>>>>>

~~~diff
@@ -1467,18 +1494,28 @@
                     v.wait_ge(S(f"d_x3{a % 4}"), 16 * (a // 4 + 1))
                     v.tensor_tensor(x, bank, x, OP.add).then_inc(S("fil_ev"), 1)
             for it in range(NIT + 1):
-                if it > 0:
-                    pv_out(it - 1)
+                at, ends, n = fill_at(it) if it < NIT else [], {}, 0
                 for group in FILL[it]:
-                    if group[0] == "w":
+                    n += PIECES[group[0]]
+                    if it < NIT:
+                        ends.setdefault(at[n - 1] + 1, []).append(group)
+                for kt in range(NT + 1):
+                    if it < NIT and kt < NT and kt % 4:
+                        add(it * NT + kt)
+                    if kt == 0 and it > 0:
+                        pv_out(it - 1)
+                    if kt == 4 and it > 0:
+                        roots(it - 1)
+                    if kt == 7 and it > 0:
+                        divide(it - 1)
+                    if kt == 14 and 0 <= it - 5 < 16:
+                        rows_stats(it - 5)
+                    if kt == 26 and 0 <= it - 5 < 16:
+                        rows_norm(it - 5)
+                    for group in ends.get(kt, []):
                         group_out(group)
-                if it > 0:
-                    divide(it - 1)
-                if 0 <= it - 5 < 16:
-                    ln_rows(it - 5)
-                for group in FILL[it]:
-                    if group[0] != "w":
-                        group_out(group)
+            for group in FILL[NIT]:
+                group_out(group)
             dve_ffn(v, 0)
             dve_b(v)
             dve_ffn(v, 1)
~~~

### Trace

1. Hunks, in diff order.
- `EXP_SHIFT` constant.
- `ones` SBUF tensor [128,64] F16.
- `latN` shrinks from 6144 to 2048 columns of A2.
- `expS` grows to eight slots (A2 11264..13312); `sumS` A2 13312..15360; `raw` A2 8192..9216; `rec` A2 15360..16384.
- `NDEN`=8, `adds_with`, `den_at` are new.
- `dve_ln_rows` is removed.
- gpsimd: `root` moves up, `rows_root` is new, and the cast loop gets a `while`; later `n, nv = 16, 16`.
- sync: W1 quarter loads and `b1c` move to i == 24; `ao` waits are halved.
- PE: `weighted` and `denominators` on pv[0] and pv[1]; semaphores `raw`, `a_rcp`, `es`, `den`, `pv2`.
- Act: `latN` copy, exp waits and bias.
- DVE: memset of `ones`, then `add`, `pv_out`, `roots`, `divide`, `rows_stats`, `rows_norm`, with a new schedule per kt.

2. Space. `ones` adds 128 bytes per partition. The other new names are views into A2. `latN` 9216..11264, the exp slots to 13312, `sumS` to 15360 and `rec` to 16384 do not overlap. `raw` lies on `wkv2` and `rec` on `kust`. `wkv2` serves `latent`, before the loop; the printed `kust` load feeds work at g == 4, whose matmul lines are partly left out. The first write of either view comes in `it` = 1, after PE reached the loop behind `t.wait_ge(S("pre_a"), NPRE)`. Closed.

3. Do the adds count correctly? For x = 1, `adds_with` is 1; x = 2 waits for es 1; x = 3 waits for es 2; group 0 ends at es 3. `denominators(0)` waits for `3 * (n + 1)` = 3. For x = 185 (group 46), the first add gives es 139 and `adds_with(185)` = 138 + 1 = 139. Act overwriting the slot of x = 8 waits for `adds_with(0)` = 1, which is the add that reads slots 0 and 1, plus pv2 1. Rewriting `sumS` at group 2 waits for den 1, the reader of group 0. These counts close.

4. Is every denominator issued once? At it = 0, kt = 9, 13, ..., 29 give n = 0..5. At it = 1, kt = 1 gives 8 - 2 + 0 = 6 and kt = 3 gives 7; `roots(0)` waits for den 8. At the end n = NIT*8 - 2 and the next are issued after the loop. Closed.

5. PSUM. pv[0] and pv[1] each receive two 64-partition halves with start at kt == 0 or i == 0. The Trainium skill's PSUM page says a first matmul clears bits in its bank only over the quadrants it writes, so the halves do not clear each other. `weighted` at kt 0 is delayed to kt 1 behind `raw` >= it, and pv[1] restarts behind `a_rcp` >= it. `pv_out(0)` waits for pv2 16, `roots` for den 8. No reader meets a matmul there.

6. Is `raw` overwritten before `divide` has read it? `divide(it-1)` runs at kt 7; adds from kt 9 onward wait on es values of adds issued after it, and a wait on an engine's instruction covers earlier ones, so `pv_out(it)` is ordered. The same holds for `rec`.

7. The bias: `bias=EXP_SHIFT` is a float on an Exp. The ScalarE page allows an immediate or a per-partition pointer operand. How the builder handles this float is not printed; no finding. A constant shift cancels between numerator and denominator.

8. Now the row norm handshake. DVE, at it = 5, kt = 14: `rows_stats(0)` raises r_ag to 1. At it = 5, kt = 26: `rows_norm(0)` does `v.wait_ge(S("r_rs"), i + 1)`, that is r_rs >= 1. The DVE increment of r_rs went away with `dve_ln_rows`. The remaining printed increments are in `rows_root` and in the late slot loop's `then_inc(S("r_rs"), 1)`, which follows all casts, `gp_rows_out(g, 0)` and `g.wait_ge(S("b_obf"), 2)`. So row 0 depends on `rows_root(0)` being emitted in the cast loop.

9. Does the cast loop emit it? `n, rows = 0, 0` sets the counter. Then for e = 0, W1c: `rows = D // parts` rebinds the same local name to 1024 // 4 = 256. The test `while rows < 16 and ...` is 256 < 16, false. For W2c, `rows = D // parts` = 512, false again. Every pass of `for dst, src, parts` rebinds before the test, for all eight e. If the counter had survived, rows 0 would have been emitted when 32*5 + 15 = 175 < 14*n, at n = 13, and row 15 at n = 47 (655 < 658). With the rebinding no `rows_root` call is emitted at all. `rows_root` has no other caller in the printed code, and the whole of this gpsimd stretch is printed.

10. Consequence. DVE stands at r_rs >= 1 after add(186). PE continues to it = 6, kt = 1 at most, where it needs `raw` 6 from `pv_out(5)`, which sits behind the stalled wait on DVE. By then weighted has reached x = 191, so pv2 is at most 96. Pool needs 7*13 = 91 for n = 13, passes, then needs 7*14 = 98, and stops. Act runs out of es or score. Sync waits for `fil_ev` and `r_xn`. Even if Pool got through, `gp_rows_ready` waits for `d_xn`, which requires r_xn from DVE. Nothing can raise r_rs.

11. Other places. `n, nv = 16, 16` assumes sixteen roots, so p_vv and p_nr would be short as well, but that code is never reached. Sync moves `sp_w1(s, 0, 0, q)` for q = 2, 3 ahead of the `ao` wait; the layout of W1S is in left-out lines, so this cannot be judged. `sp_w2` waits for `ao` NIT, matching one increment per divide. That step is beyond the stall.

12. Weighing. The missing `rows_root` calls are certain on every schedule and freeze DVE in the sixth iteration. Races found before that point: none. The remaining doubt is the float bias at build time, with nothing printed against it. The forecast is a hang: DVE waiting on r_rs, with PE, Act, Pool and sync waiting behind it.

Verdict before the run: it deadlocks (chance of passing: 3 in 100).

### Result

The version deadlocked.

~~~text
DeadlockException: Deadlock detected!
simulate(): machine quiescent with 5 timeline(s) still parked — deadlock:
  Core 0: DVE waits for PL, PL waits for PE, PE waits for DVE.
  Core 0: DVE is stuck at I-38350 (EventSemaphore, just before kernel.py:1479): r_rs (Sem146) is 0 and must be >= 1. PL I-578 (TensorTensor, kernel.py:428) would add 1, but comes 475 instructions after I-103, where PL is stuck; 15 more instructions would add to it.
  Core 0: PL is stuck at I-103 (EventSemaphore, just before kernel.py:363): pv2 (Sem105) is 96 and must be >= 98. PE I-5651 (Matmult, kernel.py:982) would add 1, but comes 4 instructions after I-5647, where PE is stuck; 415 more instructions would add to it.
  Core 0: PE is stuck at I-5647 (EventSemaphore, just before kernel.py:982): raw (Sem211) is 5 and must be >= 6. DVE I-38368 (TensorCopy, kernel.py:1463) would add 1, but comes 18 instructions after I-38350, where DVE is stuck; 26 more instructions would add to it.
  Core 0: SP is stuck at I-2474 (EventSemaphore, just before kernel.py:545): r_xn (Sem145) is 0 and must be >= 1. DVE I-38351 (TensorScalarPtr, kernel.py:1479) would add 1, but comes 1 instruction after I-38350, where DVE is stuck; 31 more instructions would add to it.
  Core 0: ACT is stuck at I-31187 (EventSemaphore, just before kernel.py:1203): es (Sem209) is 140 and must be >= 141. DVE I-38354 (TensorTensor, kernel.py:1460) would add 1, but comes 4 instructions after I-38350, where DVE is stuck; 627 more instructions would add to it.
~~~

<<<<<

Problem to work on
Among the entries above, copy exactly only the lines starting with the one containing "DeadlockException: Deadlock detected!" and going through the one containing "Core 0: DVE waits", both ends included.

Answer to this exercise
DeadlockException: Deadlock detected!
simulate(): machine quiescent with 5 timeline(s) still parked — deadlock:
  Core 0: DVE waits for PL, PL waits for PE, PE waits for DVE.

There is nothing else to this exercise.